Один из этих писцов титуловался князем 38 и (законно: так значилось и в паспорте) получив образование в каком-то кантонитском батальоне, был довольно бойкий малый. Этот-то князь и наблудил. Живя по соседству с Али-берды (имя джигита), князь видел через недоконченный забор его жену и как-то так условились. Муж редко ночевал дома и проводил ночи в чай-хане своего отца. Воротившись ранее обыкновенного он не нашел жены, разбудил домашних, обыскал весь сад и с толпою проснувшихся соседей приступил с дому, где жили татары, но те заперлись. Улучив минуту, когда толпа отошла, жена проскользнула в свою саклю и там сплела историю: как она вышла в сад за «делом», как ее подсторожили татары, завязали рот и утащили к себе...
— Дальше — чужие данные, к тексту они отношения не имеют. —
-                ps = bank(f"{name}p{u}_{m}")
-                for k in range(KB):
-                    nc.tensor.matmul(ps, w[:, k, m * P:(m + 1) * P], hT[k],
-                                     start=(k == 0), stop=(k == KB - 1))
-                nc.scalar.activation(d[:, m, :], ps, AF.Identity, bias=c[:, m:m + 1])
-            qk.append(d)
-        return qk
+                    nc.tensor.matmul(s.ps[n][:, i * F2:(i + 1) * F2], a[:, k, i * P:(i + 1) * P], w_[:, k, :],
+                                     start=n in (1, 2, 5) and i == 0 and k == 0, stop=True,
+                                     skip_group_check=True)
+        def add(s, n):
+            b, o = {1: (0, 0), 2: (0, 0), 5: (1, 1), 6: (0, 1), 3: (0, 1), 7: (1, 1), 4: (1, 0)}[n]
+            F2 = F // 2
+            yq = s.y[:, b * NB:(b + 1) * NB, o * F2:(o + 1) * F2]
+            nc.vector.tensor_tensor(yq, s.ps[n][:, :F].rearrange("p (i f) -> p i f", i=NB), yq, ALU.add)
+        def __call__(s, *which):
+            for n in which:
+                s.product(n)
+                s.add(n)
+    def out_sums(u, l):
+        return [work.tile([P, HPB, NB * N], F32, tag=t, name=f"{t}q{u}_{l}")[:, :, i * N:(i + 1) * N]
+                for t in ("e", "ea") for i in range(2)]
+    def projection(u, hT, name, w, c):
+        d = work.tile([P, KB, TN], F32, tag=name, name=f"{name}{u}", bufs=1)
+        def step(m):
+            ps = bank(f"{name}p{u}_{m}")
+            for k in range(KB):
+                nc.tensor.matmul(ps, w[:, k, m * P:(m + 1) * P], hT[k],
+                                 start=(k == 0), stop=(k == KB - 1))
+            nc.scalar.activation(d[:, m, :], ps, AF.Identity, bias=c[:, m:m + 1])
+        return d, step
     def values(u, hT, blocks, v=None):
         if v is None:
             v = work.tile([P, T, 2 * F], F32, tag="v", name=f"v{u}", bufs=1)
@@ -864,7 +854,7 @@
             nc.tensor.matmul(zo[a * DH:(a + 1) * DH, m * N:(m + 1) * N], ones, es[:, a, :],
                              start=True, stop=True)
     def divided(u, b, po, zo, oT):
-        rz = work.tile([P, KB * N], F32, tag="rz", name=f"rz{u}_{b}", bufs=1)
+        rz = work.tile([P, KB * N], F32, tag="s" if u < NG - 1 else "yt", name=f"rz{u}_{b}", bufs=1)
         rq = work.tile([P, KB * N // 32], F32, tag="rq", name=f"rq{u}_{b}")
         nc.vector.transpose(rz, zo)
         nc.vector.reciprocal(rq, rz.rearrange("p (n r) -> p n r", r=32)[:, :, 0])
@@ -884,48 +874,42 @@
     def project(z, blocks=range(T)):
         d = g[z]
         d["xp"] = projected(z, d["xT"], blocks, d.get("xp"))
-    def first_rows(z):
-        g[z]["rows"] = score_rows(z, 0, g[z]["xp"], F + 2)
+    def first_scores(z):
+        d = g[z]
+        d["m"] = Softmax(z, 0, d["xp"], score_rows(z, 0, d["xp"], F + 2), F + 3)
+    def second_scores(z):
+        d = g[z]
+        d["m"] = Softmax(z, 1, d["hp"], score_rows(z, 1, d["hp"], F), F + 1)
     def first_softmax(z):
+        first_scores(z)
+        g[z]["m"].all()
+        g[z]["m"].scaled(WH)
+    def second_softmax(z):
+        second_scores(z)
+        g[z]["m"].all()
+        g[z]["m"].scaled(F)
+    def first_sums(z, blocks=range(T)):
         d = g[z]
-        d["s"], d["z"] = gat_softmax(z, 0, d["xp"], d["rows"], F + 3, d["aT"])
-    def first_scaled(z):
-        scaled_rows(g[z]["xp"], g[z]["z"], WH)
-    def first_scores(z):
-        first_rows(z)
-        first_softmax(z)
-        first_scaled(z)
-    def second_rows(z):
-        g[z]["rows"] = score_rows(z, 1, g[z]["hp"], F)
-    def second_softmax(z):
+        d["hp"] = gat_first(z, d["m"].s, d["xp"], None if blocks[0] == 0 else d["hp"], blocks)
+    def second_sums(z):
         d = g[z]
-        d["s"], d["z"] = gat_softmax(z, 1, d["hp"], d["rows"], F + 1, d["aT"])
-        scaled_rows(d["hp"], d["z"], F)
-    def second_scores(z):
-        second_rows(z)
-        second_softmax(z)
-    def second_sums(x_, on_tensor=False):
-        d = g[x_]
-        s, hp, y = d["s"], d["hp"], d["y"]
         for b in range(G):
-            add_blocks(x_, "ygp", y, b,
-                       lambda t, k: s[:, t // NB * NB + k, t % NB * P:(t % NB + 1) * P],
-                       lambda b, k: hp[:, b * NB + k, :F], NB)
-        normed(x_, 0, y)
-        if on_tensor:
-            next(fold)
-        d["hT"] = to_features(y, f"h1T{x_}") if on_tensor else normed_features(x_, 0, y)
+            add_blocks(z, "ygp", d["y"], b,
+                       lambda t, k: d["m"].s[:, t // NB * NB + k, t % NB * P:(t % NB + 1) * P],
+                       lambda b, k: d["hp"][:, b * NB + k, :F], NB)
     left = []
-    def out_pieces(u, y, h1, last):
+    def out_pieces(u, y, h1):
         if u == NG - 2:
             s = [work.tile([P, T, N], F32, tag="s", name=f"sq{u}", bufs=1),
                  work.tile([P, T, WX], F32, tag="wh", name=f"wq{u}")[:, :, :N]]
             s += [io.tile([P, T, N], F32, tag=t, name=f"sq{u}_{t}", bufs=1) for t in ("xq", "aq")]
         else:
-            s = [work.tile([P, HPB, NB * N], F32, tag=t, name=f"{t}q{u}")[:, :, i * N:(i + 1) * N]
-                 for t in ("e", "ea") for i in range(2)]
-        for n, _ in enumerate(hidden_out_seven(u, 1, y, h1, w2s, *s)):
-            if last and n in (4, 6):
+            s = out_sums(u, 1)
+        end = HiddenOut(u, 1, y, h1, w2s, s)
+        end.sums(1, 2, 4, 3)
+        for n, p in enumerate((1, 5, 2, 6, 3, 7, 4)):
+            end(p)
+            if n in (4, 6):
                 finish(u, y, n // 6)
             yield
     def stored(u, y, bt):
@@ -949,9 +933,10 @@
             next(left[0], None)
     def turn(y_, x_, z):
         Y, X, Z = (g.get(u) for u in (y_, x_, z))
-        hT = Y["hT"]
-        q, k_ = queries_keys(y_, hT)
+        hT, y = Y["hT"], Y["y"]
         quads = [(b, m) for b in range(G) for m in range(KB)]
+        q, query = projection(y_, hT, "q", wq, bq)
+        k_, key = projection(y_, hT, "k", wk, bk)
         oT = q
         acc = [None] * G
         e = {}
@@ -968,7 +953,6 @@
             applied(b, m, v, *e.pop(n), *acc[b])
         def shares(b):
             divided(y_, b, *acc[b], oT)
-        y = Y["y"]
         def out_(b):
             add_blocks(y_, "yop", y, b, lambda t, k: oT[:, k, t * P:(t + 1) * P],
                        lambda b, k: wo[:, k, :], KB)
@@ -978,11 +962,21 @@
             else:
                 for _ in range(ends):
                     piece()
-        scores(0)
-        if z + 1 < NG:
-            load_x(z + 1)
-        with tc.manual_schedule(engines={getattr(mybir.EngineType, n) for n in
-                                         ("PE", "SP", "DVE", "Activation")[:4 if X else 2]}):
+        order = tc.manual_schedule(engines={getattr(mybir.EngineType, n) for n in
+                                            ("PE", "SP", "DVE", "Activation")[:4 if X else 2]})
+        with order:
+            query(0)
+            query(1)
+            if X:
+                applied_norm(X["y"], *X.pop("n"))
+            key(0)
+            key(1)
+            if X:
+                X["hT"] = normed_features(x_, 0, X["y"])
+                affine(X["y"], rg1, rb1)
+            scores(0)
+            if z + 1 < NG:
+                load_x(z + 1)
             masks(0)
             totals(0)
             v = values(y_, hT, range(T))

В рассказе не было ничего неправдоподобного, а мужу и родным приятнее было верить в факт насилия, чем обоюдного согласия...

Татары сознались в «грехе», но ни похищения, ни насилия, по их словам, тут не было. Надобно было отправиться на место действия. Заминать дело не было никакого резона, да я и не хотел, чтобы не прибавить еще раздражения в народе. Героиня оказалась весьма сконфуженною и путала показания. Я удалил ее мужа и родных, указал ей несообразности в ее рассказе (зачем ночью она выходила за делом не туда, куда ходит днем; отчего не крикнула; отчего под деревом близ арыка трава сильно примята и тут ее шелковый платок; зачем ночью она выходила в лучшем своем платье и в шелковом платке и т. п.), обнадежил ее, что не дам ее в обиду и, наконец, вызвал обстоятельный рассказ всего происшествия.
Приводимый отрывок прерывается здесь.